O tema foi decidido por votação e 83% dos participantes apoiaram a paralisação, que está condicionada ao retorno das atividades presenciais. A assembleia dos servidores estaduais será realizada no sábado.

De acordo com o coordenador do Sepe-RJ Gustavo Miranda, a decisão também vale para as merendeiras. Na última segunda-feira, o prefeito Marcelo Crivella anunciou a volta ao trabalho de 228 merendeiras de escolas municipais, após uma testagem em massa apontar que estas servidoras desenvolveram imunidade para o novo coronavírus.

"A assembleia foi antecipada por conta do anúncio do prefeito de que convocação das merendeiras. Apesar do nosso apelo, a secretária se recusou a voltar atrás na decisão, então decidimos por deflagrar a greve", diz Miranda.

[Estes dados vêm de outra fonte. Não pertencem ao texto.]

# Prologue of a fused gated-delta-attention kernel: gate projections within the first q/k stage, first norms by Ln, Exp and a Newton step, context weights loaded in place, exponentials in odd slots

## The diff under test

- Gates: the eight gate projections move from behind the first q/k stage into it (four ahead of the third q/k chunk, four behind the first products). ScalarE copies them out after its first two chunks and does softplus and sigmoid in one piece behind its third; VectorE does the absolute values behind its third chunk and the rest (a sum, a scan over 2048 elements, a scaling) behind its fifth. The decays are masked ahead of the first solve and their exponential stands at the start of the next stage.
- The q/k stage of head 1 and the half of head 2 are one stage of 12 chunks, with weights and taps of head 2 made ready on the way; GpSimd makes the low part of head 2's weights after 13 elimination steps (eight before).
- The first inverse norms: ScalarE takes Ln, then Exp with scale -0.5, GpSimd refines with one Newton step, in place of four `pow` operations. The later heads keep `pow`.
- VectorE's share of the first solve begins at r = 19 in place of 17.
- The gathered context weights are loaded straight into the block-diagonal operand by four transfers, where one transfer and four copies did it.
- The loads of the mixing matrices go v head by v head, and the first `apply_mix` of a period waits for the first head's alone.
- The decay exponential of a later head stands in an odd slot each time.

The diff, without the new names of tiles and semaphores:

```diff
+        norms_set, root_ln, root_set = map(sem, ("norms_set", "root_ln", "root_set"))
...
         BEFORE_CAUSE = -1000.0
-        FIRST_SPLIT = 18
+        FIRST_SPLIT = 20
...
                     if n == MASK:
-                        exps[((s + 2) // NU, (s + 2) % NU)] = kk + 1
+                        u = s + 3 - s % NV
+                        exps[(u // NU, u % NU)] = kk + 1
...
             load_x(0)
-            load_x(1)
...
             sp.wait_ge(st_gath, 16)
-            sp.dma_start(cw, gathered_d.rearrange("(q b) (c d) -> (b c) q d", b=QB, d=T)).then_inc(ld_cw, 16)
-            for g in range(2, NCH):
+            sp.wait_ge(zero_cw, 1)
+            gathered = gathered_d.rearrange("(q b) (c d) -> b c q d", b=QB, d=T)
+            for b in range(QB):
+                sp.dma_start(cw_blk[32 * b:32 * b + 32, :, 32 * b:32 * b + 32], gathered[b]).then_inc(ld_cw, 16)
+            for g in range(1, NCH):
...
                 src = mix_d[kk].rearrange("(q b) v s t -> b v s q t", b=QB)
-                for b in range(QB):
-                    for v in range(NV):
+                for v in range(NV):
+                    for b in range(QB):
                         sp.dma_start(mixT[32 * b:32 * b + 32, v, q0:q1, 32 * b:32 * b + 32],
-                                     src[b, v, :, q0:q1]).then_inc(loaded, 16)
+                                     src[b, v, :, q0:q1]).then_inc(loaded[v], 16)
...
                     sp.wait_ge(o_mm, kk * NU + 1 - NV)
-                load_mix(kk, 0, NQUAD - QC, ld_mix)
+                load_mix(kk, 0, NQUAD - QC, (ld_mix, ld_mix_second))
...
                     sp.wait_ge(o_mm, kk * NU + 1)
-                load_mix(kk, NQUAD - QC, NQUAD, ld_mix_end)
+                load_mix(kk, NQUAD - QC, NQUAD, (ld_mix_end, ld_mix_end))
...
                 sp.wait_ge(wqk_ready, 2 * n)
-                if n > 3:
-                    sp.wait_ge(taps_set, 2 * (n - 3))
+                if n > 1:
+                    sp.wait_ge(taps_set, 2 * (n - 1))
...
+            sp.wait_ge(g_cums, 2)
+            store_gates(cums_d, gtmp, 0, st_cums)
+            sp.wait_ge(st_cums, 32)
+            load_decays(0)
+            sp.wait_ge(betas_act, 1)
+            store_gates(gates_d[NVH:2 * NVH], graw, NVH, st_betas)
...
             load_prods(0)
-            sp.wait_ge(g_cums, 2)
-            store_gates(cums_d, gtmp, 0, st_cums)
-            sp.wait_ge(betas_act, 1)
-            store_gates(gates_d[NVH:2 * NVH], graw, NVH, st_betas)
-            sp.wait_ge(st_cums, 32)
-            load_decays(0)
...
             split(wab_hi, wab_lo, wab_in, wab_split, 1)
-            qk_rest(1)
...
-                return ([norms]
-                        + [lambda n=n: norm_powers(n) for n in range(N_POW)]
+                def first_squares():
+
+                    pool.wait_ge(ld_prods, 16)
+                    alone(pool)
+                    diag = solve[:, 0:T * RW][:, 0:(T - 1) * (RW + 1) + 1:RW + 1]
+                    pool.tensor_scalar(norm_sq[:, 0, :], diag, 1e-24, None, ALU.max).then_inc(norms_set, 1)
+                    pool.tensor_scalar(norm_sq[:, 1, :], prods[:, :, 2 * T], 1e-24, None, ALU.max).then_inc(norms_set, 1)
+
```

Essa foi a primeira vez que o Sepe-Rio realizou uma assembleia virtual. A adesão foi mais baixa do que o esperado: dos 460 que se cadastraram, apenas 260 conseguiram participar. Miranda aponta dificuldades técnicas como o principal fator para a queda no quórum, que, segundo ele, normalmente fica entre 500 e mil profissionais.

A rede municipal de educação do Rio conta, atualmente, com 39.597 professores e 13.807 funcionários técnicos e administrativos.

O Sepe-RJ ainda não havia notificado a prefeitura sobre o resultado da assembleia até a publicação desta reportagem.